L’avenir neutre en carbone est électrique

Dans ce numéro de Perspective, M. Gerhard Salge, Chef principal de la technologie chez Hitachi ABB Réseaux électriques, explique pourquoi l’électricité sera au cœur d’un système énergétique neutre en carbone. Il affirme que l’électrification à l’échelle mondiale ne peut fonctionner qu’avec un système de puissance beaucoup plus flexible et interconnecté, favorisé par des conditions propices.

L’électricité sera l’épine dorsale du système énergétique dans son intégralité

L’électricité a amélioré notre niveau de vie depuis son invention il y a de cela plus de deux cents ans. Mais les changements qu’entraînera l’électrification plus poussée au nom de la durabilité au cours des 30 prochaines années iront au-delà de tout ce que nous avons vu jusqu’à présent. Une analyse comparant plusieurs études récentes sur l’évolution de l’ensemble des systèmes énergétiques du monde indique que la consommation mondiale d’électricité fera plus que doubler, passant de 20 % (aujourd’hui) à plus de 40 % de la demande énergétique totale d’ici 2050. Et certaines régions du monde iront bien au-delà de ce niveau d’électrification.

Les prévisions aboutissent toutes à la même conclusion : le monde neutre en carbone est électrique.

Trois éléments sont réunis pour assurer un avenir électrique neutre en carbone : la connexion de plus gros volumes d’énergie éolienne, solaire et hydroélectrique aux réseaux, l’électrification des secteurs des transports, de la construction et l’entretien des immeubles et des procédés industriels partout dans le monde et, lorsque l’électrification directe n’est pas efficace ou possible, l’introduction de sources d’énergie complémentaires et durables, comme l’hydrogène vert. 

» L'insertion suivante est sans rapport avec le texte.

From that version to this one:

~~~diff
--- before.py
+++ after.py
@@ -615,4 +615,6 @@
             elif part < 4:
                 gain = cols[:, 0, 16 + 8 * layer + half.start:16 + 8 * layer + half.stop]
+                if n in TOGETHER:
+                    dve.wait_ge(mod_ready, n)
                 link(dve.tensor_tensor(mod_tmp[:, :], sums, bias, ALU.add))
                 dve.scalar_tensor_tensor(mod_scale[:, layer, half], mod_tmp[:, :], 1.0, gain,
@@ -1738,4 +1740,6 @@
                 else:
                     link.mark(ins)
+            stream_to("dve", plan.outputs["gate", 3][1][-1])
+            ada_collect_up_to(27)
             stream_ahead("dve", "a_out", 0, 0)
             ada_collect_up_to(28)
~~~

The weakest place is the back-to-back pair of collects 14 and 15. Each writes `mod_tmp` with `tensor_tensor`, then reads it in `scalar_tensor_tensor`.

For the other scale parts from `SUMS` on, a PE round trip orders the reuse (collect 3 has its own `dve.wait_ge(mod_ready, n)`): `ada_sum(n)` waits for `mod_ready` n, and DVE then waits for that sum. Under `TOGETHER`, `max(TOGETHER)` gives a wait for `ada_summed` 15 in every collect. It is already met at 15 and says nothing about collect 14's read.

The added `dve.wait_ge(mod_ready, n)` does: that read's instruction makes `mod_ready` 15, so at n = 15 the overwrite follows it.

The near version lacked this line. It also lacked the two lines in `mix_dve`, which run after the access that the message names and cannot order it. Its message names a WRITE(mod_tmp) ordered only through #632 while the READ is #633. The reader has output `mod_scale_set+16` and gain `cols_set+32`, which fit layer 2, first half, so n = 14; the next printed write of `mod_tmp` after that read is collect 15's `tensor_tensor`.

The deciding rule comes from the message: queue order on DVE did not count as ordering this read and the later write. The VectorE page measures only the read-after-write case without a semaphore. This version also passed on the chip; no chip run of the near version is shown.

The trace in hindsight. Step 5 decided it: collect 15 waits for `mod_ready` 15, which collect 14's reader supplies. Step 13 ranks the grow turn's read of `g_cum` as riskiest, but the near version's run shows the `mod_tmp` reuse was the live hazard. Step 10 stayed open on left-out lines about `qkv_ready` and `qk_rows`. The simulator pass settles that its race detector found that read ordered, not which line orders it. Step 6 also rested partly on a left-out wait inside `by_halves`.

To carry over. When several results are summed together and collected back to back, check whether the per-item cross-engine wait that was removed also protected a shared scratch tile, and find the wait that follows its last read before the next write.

Ensemble, ces éléments formeront les bases sur lesquelles l’électricité deviendra l’épine dorsale de tout le système énergétique et à partir desquelles les sociétés durables pourront évoluer.

Le moyen le plus efficace, le plus propre et le plus rentable d’électrifier le monde est de mettre en place une capacité d’énergie renouvelable et d’exploiter l’énergie du vent, du soleil et de l’eau que la nature fournit en réserves illimitées. En conséquence, nous estimons que la capacité mondiale d’énergie renouvelable augmentera d’au moins dix fois jusqu’en 2050.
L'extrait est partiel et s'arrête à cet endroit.